UGA Skidaway Institute research technician Ben Hefner launches a glider into the ocean. Photo courtesy MADLAWMEDIA

Two storms from the 2018 hurricane season provide examples of how quickly storm intensity can change. Hurricane Florence was predicted to be a Category 5 storm, but she weakened significantly before making landfall in North Carolina as a Category 1 storm on September 14. On the other hand, a month later, Hurricane Michael grew from a Category 1 to a Category 5 storm in just two days and hit the Florida panhandle on October 10.

Hurricanes feed off of heat from warm ocean waters like that found in the Caribbean, and in the Gulf Stream and shallow waters off the southeast United States, known as the South Atlantic Bight. This can be a tremendous source of energy for developing storms. Heat is transferred between the ocean and atmosphere at the ocean’s surface, but it is important to understand the amount of subsurface heat as well.

“Places where warm waters near the surface lie over cooler water near bottom, winds and other factors can mix up the water, cooling the surface and limiting the heat available to the atmosphere,” UGA Skidaway Institute researcher Catherine Edwards said. “Satellite data provides a nice picture of where the surface ocean is warm, but the subsurface temperature field remains hidden.”

UGA Skidaway Institute researcher Catherine Edwards examines the tail assembly of a glider.

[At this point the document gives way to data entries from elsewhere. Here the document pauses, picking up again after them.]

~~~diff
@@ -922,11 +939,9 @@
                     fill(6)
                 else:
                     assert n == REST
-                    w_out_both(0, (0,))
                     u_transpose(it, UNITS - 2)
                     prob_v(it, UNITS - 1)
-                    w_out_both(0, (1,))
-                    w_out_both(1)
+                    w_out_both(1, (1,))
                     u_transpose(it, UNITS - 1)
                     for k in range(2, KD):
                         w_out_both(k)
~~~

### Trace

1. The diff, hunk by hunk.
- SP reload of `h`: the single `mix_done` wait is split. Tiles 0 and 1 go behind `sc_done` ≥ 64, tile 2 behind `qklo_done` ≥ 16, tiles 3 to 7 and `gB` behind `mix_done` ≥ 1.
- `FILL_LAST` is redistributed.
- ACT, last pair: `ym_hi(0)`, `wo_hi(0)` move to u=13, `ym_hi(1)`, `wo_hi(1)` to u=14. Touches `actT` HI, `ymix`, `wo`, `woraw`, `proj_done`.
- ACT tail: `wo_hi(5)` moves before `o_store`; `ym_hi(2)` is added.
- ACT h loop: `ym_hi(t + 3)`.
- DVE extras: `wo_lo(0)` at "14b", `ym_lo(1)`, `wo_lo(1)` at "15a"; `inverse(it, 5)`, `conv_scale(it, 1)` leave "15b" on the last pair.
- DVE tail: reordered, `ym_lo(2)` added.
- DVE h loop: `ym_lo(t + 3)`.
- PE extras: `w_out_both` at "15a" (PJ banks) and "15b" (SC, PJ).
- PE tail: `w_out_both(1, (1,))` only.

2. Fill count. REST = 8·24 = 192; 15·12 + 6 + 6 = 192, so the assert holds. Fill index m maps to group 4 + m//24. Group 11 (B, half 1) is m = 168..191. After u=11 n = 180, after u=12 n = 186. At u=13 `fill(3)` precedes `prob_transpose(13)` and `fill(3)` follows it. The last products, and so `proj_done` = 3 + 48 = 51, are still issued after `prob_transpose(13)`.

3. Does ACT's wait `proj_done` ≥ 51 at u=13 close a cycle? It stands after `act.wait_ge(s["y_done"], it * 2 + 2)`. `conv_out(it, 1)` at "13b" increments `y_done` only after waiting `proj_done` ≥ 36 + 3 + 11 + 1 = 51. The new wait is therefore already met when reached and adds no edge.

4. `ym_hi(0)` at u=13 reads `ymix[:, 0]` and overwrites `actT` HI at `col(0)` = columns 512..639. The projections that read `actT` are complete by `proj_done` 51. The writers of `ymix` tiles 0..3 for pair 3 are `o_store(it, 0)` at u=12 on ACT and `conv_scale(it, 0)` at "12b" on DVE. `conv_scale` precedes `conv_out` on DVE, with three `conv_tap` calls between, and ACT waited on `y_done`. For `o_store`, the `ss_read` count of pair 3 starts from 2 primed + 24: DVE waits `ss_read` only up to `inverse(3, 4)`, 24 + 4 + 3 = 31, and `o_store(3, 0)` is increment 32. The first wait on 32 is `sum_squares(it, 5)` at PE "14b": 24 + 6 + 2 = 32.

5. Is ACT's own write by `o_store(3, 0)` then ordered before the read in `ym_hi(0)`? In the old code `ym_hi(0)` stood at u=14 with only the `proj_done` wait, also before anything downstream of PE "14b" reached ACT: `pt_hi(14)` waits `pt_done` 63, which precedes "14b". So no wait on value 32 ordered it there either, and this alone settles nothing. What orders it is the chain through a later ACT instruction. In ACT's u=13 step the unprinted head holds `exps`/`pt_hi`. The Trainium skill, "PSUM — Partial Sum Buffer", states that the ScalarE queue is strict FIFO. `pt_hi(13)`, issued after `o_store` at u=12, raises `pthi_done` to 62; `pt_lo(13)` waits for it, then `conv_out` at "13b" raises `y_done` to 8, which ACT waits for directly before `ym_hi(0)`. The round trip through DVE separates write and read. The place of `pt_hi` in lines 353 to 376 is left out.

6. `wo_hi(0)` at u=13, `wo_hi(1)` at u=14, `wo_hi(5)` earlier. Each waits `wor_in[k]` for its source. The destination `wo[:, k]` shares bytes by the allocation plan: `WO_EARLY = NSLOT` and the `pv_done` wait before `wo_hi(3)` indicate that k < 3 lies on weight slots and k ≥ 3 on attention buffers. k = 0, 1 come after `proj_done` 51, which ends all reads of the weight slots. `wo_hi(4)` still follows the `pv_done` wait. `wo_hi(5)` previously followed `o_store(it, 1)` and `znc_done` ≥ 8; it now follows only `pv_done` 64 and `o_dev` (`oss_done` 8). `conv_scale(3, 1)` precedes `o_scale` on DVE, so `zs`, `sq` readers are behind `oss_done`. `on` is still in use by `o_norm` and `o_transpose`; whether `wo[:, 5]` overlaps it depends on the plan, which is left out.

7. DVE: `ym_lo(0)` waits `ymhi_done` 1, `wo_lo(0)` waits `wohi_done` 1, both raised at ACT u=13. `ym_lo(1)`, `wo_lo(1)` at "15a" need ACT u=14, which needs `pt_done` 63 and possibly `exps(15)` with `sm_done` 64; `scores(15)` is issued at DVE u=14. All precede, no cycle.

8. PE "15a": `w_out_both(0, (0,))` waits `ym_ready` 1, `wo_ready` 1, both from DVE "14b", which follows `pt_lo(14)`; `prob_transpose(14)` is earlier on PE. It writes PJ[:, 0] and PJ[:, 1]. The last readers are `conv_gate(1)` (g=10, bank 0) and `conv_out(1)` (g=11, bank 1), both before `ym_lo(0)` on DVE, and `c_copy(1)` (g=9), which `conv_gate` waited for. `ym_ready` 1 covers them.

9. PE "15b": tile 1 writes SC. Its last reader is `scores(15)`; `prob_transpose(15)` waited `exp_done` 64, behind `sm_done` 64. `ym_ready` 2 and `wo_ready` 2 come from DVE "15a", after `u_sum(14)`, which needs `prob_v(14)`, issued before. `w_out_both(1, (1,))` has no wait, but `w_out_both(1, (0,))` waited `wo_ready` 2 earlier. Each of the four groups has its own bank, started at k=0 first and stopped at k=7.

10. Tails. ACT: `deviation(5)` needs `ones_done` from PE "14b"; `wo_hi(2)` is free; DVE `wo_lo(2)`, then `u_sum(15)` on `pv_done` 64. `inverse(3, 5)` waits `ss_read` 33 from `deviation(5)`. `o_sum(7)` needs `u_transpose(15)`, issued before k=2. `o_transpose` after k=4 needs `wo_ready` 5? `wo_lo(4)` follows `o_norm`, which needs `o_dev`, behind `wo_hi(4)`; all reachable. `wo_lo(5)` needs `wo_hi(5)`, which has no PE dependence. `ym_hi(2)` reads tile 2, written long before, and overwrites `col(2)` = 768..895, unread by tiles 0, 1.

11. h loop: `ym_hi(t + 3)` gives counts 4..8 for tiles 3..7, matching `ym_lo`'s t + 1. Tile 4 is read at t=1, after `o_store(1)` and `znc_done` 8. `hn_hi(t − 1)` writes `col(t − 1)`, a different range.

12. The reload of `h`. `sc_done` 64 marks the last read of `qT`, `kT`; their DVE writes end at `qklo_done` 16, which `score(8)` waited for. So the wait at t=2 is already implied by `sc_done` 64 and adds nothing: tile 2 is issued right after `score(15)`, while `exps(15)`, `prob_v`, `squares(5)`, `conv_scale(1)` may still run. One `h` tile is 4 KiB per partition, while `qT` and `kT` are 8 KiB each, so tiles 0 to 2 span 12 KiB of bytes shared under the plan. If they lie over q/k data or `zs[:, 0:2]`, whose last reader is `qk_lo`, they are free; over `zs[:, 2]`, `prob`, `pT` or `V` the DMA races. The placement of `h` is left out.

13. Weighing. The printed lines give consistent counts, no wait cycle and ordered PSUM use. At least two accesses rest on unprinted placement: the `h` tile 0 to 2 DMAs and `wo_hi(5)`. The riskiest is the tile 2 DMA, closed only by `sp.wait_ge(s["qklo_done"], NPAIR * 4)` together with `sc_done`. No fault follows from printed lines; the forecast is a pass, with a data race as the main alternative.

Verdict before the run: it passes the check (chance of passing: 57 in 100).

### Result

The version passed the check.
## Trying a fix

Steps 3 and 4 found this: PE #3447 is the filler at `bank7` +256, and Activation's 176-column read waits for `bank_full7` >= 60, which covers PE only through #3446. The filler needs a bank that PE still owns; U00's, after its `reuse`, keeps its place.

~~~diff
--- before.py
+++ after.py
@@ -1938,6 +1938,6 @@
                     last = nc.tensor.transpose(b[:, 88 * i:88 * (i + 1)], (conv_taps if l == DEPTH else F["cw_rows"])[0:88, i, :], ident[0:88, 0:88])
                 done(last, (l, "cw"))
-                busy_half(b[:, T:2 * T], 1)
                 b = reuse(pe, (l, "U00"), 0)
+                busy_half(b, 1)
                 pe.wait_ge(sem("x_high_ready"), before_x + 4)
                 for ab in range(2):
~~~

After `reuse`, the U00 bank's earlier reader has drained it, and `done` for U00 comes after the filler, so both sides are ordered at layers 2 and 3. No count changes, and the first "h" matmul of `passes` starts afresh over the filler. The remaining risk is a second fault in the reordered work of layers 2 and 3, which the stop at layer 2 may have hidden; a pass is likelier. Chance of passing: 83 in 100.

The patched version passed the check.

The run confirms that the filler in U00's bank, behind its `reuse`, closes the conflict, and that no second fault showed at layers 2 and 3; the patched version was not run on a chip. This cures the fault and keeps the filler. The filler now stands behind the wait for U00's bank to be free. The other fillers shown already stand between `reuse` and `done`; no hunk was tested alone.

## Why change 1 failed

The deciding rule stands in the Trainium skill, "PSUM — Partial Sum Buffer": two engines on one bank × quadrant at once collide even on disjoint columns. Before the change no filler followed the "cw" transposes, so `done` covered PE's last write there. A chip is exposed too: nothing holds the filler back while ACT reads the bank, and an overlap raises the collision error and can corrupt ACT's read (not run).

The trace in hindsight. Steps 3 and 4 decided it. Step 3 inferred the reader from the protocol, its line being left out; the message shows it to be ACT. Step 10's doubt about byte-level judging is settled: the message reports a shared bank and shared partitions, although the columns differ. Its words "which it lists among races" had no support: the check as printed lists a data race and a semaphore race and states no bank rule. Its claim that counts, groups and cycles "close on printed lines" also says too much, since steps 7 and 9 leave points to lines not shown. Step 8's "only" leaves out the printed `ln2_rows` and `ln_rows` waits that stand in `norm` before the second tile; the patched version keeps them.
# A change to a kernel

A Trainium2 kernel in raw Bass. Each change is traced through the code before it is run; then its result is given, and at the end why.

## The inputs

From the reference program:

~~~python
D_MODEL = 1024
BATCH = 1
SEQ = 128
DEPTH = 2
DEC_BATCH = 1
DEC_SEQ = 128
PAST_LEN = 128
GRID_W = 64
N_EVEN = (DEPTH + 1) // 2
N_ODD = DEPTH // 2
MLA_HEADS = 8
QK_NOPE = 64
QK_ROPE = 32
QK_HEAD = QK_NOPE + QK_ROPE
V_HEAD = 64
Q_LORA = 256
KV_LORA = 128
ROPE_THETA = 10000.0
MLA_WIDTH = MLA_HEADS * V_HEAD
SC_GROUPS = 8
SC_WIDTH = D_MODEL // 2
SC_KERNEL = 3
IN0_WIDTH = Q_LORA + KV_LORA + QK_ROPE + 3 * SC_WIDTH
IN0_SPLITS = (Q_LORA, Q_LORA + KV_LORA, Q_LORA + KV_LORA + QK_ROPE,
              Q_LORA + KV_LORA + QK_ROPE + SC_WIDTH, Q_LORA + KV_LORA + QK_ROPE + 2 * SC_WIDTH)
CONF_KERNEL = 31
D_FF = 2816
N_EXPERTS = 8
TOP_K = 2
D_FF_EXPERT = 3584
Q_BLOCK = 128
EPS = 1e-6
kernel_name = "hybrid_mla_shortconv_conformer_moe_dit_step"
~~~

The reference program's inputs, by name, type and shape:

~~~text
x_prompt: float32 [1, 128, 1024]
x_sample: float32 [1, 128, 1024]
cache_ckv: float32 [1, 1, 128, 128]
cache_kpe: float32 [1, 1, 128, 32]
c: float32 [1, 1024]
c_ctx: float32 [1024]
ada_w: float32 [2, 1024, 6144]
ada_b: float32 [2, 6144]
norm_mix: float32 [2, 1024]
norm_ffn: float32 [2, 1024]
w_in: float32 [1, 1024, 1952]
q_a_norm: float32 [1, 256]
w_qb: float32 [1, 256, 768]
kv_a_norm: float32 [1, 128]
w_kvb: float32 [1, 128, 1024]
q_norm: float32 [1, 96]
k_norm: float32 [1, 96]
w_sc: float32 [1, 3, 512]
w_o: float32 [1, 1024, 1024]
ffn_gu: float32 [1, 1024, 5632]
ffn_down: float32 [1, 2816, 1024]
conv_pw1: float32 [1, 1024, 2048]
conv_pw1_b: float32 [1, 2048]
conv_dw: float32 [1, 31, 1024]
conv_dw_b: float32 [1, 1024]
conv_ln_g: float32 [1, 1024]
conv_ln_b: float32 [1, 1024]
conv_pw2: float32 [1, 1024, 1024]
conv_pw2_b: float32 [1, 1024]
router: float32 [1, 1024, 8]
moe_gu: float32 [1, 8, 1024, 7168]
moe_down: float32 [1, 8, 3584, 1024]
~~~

This is where autonomous underwater vehicles, also known as gliders, can collect valuable information. Gliders are torpedo-shaped crafts that can be packed with sensors and sent on underwater missions to collect oceanographic data. The gliders measure temperature and salinity, among other parameters, as they profile up and down in the water. Equipped with satellite phones, the gliders surface periodically to transmit their recorded data during missions that can last from weeks to months.

“This regular communication with the surface allows us to adapt the mission on the fly, and also process and share the data only minutes to hours after it has been measured,” Edwards said. “By using a network of data contributed by glider operators around the world, the U. S. Navy and other ocean modelers can incorporate these data into their predictions, injecting subsurface heat content information into the hurricane models from below.”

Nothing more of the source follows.